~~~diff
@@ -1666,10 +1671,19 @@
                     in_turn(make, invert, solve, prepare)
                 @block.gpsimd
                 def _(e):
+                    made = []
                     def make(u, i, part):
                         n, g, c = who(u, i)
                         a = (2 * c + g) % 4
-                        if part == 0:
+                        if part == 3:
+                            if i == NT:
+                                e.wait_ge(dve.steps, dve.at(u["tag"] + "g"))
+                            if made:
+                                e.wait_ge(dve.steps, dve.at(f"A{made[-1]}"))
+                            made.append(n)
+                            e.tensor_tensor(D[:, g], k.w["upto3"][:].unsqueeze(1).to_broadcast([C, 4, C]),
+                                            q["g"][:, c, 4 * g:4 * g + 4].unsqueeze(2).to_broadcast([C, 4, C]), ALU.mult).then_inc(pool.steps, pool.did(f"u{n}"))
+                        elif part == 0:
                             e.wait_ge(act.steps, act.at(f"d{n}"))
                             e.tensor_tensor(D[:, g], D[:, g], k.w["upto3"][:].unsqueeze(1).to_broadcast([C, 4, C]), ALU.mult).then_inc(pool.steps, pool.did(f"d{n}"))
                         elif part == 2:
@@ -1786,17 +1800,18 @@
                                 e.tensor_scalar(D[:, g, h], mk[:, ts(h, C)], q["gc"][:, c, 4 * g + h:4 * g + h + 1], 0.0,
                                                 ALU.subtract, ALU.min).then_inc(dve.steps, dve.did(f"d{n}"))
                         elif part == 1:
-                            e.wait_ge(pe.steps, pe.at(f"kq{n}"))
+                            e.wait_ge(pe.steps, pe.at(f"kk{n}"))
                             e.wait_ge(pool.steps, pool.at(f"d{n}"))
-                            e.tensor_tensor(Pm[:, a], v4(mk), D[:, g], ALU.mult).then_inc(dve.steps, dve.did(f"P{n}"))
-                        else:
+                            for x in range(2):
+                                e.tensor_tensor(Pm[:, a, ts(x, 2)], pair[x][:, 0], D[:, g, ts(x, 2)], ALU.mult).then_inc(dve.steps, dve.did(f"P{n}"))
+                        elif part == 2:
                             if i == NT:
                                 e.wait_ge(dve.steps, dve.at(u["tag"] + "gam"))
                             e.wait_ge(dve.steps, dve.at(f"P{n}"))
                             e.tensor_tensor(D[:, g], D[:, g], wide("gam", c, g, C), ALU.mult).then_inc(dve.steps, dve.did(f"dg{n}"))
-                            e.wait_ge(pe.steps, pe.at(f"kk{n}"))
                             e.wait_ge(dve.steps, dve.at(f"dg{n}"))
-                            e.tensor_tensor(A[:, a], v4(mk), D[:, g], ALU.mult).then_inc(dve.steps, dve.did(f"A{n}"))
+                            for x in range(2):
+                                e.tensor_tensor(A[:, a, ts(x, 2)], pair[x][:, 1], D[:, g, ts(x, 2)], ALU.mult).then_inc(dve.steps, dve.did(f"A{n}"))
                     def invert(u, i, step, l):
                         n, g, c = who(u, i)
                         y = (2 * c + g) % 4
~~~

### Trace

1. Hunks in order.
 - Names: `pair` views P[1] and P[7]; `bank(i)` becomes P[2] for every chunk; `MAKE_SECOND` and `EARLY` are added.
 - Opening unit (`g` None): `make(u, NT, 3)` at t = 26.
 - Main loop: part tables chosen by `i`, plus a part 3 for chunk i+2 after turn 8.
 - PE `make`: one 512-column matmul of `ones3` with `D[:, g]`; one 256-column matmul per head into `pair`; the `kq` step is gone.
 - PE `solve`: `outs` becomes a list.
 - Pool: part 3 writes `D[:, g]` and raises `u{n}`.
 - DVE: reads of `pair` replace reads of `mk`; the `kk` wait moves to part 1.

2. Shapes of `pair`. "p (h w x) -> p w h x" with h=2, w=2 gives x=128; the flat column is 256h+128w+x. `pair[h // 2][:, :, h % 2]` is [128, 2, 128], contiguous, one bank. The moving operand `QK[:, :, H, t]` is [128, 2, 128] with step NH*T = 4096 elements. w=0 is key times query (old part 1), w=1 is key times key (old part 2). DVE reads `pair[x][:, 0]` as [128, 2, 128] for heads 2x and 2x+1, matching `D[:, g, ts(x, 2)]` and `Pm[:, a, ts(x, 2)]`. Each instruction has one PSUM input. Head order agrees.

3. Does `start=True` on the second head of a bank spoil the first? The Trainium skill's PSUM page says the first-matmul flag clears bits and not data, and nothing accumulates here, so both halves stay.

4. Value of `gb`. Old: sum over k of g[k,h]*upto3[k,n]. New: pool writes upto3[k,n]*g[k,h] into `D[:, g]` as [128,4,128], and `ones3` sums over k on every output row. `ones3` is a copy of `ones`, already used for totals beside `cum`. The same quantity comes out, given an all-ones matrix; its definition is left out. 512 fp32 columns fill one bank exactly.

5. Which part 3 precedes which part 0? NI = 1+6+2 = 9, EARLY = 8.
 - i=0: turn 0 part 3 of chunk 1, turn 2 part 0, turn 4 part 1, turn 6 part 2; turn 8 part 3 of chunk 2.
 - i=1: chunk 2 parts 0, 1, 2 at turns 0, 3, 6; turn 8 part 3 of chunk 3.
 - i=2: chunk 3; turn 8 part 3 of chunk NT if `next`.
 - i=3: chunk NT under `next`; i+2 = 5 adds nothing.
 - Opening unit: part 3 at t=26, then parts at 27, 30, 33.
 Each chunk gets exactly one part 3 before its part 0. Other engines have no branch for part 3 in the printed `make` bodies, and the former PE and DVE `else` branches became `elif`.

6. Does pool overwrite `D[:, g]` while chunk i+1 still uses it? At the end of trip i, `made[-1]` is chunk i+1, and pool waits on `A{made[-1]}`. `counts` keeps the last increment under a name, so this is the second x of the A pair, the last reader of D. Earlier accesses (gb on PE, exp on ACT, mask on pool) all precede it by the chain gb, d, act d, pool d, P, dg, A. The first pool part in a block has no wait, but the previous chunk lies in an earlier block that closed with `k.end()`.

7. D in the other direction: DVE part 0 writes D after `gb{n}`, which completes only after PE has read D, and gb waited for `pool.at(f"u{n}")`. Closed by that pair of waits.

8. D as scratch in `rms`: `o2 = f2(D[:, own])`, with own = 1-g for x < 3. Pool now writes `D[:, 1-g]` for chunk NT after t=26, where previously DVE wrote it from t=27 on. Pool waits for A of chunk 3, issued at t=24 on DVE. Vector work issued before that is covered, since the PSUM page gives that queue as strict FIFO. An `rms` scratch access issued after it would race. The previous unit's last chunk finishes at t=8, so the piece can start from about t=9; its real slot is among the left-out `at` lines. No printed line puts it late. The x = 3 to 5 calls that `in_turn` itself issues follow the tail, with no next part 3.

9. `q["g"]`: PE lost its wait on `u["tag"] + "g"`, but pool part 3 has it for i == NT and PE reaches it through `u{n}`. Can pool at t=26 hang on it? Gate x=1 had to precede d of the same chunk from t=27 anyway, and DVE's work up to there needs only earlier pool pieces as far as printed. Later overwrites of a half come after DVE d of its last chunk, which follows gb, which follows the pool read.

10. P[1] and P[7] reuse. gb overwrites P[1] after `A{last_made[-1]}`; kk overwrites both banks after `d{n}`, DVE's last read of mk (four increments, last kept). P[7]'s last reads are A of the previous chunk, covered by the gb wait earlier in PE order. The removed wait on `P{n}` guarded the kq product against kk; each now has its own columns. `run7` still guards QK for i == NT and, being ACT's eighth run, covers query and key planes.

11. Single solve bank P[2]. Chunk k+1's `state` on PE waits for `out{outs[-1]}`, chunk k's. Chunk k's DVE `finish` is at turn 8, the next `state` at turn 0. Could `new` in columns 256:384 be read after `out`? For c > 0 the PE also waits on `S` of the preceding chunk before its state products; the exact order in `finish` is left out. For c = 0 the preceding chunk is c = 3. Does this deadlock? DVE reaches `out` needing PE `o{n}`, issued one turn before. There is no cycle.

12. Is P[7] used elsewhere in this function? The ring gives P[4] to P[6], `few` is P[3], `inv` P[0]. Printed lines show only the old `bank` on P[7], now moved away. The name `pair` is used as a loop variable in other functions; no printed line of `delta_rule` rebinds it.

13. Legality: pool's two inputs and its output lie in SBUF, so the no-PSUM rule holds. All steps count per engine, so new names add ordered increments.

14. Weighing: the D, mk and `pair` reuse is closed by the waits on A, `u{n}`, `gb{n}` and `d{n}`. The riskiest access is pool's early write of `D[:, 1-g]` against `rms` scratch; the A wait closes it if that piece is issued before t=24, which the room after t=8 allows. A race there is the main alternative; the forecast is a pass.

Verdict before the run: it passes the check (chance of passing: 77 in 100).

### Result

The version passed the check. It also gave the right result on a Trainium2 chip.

□ □ □ □ □

WORK INSTRUCTION ->
Would you please copy, word for word, everything above from the line containing "- i=0: turn" down to the line containing "- i=2: chunk", those two lines included?

EXERCISE ANSWER ->
 - i=0: turn 0 part 3 of chunk 1, turn 2 part 0, turn 4 part 1, turn 6 part 2; turn 8 part 3 of chunk 2.
 - i=1: chunk 2 parts 0, 1, 2 at turns 0, 3, 6; turn 8 part 3 of chunk 3.
 - i=2: chunk 3; turn 8 part 3 of chunk NT if `next`.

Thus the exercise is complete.